AN independent Scotland must have its own currency and an entirely different tax system, including a taxation minister, that is specially designed for this country and which moves on from the mistakes of the current UK system.
Those are among the many radical conclusions of a new report prepared by tax expert Richard Murphy, forming part of the Common Weal think tank’s White Paper Project preparing for the second independence referendum.
Entitled A Scottish Tax System – Imagining the Future, the report pulls no punches and among numerous controversial recommendations Murphy states that an independent Scotland should start with a higher rate of income tax, that inheritance tax should be scrapped and a wealth tax introduced along with a financial transactions tax and a carbon usage tax “to cut consumption”.
Crucial to the new taxation system would be Scotland having its own currency. The report states: “Scotland must have its own currency from the day it becomes independent. It is, of course, the sovereign right of any state. But it is not just? a right: it is only by exercising this right that Scotland can be truly independent? of any other country.”

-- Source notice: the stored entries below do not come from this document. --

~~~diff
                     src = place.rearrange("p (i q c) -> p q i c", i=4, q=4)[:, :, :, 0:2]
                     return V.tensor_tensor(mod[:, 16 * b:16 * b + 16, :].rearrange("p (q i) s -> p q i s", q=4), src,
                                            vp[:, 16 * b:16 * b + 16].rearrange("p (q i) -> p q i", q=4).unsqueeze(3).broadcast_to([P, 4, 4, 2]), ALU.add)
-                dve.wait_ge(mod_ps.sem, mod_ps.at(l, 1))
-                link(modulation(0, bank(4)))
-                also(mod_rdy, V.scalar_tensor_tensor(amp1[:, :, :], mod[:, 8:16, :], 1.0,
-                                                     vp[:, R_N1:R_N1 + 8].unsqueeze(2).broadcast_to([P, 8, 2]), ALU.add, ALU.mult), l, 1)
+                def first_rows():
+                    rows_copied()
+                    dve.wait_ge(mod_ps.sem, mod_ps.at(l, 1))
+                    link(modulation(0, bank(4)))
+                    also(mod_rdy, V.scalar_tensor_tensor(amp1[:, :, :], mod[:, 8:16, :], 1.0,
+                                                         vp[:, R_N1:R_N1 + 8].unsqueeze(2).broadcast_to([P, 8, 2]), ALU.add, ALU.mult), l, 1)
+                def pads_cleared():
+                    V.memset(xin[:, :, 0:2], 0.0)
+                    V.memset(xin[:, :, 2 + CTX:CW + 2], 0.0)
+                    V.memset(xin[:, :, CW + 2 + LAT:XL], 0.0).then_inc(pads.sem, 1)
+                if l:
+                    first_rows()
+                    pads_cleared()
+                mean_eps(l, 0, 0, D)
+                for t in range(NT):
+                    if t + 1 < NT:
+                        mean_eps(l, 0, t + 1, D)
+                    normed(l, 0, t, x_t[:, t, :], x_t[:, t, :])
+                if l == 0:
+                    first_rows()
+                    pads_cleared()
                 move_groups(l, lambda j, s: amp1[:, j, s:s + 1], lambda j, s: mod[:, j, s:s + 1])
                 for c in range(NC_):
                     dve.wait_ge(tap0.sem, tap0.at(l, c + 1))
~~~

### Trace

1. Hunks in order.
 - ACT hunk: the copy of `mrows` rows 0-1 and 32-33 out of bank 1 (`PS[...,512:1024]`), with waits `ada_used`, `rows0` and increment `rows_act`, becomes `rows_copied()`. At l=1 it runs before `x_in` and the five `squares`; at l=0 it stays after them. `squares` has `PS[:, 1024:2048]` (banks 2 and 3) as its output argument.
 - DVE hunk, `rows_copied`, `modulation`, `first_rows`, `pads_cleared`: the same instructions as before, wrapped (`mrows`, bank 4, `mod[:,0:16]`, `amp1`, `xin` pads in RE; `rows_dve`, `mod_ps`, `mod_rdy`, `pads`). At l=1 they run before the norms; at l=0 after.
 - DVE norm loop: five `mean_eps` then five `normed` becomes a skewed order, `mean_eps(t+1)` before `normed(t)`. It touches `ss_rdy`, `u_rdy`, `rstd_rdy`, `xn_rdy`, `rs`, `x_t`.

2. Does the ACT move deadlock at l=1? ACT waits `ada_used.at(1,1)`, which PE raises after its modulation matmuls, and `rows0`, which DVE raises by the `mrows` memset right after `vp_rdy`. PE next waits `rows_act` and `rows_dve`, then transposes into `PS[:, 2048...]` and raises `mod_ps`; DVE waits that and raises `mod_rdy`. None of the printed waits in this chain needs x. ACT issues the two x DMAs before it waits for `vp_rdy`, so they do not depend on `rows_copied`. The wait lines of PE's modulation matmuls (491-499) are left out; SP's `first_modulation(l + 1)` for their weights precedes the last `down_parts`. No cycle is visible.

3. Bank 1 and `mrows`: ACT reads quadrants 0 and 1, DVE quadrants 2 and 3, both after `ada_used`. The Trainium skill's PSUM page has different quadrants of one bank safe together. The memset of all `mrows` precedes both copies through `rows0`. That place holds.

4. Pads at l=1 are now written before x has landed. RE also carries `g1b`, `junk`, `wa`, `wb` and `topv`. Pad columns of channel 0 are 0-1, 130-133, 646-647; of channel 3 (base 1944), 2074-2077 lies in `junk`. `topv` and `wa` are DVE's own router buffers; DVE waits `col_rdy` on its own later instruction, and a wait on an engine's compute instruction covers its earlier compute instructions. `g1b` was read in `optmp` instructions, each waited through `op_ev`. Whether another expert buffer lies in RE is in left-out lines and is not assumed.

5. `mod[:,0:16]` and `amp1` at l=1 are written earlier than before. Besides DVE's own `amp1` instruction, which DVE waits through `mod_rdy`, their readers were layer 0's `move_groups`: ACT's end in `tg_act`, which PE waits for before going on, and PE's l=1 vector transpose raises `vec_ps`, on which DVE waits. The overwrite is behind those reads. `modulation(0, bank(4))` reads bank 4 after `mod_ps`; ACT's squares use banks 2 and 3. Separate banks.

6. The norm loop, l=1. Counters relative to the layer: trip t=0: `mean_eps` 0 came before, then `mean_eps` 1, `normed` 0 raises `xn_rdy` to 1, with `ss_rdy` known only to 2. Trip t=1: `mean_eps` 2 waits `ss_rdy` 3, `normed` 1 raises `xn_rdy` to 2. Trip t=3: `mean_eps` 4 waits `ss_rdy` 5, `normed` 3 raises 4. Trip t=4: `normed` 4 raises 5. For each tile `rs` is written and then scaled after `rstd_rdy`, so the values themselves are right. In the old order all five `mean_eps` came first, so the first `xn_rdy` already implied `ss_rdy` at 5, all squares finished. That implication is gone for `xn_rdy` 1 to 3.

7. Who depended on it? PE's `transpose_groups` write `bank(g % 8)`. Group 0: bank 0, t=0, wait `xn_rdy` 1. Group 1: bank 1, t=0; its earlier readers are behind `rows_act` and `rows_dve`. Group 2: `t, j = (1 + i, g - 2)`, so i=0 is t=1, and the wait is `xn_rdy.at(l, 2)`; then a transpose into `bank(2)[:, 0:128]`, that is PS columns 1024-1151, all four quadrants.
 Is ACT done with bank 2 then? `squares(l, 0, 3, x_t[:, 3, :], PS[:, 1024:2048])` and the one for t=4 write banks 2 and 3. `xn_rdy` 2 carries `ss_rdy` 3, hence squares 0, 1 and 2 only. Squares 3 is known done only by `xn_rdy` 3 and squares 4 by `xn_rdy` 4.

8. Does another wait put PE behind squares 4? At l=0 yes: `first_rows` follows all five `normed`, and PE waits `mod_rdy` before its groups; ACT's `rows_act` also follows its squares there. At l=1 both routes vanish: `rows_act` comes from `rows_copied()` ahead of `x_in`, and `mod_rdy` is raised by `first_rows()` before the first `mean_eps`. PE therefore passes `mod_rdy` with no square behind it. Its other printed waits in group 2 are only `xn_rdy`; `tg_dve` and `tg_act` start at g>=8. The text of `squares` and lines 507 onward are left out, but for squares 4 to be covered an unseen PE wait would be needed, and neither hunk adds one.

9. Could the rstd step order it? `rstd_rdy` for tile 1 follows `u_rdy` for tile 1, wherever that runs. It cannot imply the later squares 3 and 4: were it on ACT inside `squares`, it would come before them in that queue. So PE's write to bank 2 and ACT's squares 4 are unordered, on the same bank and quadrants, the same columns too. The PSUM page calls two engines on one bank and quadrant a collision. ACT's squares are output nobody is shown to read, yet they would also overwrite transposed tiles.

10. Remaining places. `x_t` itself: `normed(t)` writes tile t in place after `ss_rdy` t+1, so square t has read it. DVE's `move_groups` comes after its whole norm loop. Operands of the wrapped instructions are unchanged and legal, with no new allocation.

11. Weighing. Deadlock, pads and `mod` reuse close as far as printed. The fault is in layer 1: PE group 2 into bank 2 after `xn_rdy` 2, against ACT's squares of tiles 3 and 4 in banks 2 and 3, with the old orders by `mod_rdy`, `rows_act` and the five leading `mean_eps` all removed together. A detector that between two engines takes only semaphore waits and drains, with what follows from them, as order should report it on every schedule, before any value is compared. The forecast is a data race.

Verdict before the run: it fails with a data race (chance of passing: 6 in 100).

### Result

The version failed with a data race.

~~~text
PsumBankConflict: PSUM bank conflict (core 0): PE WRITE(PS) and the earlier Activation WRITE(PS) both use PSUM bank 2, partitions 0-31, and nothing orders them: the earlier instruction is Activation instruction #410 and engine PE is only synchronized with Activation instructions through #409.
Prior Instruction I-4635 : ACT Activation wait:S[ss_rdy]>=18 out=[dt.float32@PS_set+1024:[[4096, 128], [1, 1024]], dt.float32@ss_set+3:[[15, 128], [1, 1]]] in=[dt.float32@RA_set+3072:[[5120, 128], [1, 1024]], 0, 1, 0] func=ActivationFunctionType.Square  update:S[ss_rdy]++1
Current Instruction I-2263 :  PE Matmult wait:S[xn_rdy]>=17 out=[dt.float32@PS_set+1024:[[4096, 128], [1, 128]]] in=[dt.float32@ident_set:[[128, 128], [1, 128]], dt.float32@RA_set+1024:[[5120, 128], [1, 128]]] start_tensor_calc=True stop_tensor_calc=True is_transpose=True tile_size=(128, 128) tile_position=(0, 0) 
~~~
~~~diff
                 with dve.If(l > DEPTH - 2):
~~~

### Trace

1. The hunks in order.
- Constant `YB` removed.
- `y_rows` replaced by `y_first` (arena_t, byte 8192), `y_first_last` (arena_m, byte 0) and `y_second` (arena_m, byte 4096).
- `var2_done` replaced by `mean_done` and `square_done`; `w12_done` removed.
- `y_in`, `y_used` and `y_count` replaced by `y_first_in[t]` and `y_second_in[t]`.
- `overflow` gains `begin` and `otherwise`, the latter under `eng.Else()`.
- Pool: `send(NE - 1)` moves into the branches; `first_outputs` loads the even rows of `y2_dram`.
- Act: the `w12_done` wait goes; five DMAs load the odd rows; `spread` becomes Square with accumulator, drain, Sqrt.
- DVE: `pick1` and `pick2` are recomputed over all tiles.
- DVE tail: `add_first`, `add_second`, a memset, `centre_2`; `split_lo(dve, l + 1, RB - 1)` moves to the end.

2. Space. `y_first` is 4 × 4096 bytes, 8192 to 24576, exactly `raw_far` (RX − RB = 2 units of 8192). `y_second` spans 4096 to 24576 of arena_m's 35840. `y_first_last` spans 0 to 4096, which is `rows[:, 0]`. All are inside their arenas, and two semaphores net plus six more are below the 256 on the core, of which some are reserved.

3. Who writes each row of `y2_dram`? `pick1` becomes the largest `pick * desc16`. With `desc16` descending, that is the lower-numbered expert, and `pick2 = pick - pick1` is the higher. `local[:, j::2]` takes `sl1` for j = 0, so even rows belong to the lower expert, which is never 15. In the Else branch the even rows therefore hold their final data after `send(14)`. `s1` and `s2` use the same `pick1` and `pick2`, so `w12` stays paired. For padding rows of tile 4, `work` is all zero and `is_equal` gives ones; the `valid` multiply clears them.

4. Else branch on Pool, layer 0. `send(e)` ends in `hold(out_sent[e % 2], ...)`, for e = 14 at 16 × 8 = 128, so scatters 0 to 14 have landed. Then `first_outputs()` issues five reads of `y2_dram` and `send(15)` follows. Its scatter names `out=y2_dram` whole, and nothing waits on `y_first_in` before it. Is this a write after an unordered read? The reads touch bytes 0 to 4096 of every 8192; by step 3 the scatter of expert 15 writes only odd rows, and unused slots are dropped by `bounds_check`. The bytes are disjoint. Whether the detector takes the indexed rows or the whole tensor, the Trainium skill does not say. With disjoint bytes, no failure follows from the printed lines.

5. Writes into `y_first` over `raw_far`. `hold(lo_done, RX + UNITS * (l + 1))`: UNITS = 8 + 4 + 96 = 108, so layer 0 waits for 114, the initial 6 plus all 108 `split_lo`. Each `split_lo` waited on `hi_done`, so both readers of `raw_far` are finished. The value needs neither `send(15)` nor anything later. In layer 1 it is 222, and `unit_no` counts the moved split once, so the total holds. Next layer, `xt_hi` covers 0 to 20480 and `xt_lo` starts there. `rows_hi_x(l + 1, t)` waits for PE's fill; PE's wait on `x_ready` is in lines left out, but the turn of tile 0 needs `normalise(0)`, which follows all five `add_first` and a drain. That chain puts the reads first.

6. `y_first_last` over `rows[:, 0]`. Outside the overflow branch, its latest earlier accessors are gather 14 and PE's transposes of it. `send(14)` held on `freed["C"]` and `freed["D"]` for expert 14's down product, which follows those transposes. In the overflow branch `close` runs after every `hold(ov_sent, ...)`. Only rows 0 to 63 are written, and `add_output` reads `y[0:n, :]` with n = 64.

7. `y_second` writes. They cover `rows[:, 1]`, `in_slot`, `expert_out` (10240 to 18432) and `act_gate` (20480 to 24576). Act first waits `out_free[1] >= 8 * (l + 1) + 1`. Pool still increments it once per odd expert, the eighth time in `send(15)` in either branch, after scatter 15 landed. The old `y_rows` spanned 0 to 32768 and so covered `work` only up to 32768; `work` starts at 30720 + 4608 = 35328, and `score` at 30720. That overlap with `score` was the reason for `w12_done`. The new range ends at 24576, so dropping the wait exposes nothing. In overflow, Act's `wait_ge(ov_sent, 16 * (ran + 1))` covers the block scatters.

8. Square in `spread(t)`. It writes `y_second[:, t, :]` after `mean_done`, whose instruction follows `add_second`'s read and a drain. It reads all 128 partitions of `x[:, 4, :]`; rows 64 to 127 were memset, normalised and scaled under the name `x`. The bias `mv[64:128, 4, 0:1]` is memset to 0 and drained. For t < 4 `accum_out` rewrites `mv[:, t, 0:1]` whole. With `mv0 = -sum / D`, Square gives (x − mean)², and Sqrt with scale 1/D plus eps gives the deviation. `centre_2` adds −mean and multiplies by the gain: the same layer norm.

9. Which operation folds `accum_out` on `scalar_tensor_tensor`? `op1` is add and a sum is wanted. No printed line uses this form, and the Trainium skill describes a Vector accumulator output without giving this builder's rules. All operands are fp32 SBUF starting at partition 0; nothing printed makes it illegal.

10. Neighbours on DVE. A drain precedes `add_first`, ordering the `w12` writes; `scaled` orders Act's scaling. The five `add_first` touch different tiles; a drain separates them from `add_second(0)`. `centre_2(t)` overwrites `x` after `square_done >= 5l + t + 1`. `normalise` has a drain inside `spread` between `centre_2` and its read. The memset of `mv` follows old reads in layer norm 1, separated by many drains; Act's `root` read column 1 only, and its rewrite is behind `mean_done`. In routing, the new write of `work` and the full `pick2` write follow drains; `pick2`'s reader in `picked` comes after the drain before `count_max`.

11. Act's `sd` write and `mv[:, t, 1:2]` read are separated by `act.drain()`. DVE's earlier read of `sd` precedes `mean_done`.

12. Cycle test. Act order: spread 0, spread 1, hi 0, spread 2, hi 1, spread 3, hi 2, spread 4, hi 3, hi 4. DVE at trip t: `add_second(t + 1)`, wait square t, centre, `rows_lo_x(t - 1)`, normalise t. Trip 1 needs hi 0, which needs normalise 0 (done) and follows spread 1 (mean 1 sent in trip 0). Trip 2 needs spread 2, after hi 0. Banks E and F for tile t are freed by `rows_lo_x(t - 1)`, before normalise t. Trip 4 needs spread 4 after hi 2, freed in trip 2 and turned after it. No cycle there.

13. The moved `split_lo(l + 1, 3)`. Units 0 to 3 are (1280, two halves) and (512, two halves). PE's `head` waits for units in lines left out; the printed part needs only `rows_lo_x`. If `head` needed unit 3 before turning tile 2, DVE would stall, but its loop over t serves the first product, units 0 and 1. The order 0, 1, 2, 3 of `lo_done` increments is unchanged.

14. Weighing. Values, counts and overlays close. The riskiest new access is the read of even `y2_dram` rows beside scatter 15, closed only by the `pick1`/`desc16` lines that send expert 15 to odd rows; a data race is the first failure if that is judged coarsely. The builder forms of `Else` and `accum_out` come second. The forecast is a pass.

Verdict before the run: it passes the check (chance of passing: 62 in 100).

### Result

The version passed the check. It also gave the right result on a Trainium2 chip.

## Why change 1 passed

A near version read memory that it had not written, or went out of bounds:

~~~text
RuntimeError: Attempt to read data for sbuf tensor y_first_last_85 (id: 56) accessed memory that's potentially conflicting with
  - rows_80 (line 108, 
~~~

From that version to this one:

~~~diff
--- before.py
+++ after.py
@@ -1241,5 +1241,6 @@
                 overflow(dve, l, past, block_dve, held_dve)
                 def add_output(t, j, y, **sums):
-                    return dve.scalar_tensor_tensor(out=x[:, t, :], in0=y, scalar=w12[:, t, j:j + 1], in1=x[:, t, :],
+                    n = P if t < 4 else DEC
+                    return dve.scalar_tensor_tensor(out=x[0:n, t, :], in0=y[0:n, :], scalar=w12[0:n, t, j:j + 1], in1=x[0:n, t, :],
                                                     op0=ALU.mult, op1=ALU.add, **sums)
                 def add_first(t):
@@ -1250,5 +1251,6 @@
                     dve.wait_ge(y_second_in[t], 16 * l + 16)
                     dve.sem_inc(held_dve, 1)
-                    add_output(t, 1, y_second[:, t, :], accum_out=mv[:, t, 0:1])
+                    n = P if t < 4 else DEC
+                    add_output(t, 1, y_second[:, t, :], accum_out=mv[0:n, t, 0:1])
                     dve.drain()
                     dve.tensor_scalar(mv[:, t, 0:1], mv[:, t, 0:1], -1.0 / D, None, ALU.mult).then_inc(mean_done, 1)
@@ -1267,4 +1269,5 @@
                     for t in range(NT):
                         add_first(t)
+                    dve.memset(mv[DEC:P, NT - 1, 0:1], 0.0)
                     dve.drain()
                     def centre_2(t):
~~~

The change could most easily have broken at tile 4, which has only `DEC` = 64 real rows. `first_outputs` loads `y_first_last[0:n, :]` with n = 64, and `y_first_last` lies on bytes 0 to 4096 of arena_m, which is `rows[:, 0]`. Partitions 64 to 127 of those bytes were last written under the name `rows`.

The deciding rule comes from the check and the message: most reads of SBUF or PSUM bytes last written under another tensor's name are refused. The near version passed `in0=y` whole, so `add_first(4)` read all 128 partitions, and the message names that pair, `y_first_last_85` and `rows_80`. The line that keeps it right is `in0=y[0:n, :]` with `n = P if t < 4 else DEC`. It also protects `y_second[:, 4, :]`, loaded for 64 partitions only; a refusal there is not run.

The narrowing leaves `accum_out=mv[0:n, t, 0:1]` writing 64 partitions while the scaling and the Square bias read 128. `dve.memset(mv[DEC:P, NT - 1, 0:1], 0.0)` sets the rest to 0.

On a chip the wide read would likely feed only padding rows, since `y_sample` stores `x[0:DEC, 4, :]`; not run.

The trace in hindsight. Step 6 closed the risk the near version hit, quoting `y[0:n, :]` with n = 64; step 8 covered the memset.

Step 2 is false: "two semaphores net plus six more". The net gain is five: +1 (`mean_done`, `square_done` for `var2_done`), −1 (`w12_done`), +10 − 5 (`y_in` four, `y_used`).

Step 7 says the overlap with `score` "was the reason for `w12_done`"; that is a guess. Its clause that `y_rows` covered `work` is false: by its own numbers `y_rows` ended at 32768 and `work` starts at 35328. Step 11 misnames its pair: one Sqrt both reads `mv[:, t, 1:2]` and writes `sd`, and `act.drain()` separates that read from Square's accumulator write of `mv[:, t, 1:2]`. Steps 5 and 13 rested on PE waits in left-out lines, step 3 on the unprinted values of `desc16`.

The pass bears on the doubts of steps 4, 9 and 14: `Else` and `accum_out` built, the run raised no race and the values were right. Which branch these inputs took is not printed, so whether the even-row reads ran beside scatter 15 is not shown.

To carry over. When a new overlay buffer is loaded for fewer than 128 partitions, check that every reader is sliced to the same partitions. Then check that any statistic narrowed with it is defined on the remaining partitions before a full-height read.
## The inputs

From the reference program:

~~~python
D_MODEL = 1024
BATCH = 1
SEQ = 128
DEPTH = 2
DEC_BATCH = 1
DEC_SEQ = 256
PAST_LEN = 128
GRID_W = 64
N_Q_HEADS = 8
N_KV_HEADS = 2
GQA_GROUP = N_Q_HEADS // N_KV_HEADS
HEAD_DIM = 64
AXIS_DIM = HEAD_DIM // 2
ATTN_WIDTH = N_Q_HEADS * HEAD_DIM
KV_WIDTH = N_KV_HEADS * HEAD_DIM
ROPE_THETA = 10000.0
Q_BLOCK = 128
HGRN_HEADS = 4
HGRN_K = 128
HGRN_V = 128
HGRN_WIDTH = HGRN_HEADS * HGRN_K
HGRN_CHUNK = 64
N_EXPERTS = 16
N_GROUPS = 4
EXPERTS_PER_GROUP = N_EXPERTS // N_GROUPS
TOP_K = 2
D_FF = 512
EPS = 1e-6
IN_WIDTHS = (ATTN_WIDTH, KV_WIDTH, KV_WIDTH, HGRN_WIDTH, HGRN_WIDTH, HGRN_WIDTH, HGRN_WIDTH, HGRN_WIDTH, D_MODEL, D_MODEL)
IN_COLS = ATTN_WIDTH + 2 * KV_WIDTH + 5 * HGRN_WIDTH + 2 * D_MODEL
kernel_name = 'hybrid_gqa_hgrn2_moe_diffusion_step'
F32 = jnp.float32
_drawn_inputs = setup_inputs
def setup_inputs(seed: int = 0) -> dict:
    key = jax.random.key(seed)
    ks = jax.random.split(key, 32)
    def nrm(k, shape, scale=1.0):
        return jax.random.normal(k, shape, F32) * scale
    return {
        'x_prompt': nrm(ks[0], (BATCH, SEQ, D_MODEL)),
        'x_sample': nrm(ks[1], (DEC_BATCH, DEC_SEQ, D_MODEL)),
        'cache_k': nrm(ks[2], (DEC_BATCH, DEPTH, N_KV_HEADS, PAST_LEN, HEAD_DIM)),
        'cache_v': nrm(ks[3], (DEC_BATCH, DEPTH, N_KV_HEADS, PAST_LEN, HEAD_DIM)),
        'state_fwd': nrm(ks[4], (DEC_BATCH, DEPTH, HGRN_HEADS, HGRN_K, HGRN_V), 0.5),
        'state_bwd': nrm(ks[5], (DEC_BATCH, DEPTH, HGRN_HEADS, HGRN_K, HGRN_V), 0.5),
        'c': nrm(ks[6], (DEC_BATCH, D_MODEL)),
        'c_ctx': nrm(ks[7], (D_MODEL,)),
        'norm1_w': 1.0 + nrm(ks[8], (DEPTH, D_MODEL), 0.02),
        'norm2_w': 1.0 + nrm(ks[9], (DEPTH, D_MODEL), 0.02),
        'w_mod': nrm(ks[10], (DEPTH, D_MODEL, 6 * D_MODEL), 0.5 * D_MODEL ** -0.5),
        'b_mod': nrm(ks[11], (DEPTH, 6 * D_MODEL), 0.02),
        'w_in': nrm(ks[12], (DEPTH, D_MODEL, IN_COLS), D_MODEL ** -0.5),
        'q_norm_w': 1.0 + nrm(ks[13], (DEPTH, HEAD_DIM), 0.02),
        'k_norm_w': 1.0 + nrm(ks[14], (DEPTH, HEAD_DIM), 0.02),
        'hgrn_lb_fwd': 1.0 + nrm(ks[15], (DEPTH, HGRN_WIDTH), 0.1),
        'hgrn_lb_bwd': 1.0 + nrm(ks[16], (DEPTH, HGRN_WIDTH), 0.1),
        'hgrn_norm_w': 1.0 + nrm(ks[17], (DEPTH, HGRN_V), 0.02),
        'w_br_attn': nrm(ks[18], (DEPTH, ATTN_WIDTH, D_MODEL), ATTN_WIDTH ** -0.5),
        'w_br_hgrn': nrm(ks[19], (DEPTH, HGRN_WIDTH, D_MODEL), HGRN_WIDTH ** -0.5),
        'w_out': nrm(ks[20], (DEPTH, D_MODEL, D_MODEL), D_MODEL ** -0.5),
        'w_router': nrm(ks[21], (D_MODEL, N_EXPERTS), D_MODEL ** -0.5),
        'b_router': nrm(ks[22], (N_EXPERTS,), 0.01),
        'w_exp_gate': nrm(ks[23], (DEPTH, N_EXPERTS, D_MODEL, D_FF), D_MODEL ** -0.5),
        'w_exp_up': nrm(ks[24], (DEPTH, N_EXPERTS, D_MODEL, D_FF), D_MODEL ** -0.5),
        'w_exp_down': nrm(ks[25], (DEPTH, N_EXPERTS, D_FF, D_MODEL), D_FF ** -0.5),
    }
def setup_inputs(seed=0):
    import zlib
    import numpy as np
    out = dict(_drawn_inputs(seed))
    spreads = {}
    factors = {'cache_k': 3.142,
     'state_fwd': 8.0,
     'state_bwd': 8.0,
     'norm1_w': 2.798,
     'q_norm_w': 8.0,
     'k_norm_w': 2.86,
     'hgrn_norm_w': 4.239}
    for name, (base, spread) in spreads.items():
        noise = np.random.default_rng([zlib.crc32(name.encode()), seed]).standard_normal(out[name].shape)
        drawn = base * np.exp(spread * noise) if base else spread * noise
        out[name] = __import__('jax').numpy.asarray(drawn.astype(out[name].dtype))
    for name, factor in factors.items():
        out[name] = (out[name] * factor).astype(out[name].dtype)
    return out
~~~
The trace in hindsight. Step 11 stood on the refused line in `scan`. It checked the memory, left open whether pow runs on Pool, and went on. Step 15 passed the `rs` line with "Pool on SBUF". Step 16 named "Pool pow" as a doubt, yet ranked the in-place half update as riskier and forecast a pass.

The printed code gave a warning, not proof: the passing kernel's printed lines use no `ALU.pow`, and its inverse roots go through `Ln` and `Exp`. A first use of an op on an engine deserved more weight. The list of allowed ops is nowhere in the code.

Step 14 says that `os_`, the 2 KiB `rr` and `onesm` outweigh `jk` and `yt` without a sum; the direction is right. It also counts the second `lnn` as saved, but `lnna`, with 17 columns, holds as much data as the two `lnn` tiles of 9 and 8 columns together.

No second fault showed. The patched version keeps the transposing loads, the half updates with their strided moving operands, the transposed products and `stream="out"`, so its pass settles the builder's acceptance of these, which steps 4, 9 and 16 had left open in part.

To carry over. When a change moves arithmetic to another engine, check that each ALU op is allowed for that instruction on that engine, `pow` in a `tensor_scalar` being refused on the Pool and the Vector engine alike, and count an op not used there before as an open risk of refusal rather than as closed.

Murphy explains how a Scottish currency and a central bank are crucial to the future of Scotland’s economy, and argues that the tax system itself should be fundamentally altered. Banks would be compelled to inform a new “Revenue Scotland” authority of details of taxpayers’ bank accounts, while the whole taxation system itself would be under the control of a taxation minister in a tax ministry, with scrutiny by a committee at the Holyrood Parliament and an Office of Tax Responsibility.
The differences between the proposed system in an independent Scotland and the current situation in the UK are stark, according to the report.
“HM Revenue & Customs is not? directly accountable to minsters in the UK; there is no minister for taxation in ?the UK Government and there is no select committee on taxation in the House? of Commons.
“All of these situations are very obviously inappropriate given the significance of tax in the political process.
“There may be historical reasons for this situation having arisen in the UK, but the legacy of the English civil wars of the seventeenth century need not impact Scotland in the twenty first century.
“As a result it will be necessary to create new structures to manage tax within the political landscape in which it will play an integral part within an independent Scotland.”
The new tax system would be more open and accessible, reversing the UK Government’s present programme of local tax office closures.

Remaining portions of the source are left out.